The line containing "side.append(epilogue(*todo[i - 1], ready.pop(i - 1)[0], zd_))" marks the end: restate word for word every line from the first line of the entries below through that one.

───── RECORDS SUPPLIED ─────

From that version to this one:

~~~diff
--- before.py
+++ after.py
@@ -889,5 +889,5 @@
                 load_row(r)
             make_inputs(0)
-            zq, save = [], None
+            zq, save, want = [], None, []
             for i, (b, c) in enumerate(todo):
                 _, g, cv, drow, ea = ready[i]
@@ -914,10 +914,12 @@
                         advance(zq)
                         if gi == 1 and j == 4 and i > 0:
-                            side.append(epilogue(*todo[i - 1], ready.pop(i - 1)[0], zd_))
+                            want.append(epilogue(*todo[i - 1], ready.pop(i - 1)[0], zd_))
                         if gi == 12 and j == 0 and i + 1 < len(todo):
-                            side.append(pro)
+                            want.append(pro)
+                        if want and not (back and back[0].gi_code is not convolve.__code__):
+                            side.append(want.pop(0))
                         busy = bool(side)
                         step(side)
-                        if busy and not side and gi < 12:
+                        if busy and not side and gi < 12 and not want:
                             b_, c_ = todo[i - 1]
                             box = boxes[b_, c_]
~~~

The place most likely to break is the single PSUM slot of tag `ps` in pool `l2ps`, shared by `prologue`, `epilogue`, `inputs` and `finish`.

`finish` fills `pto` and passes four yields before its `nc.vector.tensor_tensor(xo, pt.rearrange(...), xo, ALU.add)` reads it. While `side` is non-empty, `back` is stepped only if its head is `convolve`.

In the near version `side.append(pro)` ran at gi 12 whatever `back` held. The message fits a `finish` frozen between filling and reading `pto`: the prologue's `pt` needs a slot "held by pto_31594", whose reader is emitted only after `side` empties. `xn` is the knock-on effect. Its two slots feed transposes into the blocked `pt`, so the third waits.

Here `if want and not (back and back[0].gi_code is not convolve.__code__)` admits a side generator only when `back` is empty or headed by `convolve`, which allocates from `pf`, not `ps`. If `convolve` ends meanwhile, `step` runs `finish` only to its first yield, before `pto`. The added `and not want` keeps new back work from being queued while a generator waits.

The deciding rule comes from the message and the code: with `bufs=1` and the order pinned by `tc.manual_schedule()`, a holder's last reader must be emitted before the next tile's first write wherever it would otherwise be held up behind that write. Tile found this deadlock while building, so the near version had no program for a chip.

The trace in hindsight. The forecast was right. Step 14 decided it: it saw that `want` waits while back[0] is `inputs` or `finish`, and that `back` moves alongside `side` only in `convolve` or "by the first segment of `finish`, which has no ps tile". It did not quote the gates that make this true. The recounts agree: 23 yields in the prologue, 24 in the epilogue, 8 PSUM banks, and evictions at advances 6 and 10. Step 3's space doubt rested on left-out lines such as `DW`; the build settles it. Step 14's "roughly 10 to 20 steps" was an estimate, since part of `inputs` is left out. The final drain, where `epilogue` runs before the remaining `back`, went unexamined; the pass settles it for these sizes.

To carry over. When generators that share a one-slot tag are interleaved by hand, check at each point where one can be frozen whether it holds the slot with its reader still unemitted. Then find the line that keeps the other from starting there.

─────

[WRITTEN ANSWER]:
From that version to this one:

~~~diff
--- before.py
+++ after.py
@@ -889,5 +889,5 @@
                 load_row(r)
             make_inputs(0)
-            zq, save = [], None
+            zq, save, want = [], None, []
             for i, (b, c) in enumerate(todo):
                 _, g, cv, drow, ea = ready[i]
@@ -914,10 +914,12 @@
                         advance(zq)
                         if gi == 1 and j == 4 and i > 0:
-                            side.append(epilogue(*todo[i - 1], ready.pop(i - 1)[0], zd_))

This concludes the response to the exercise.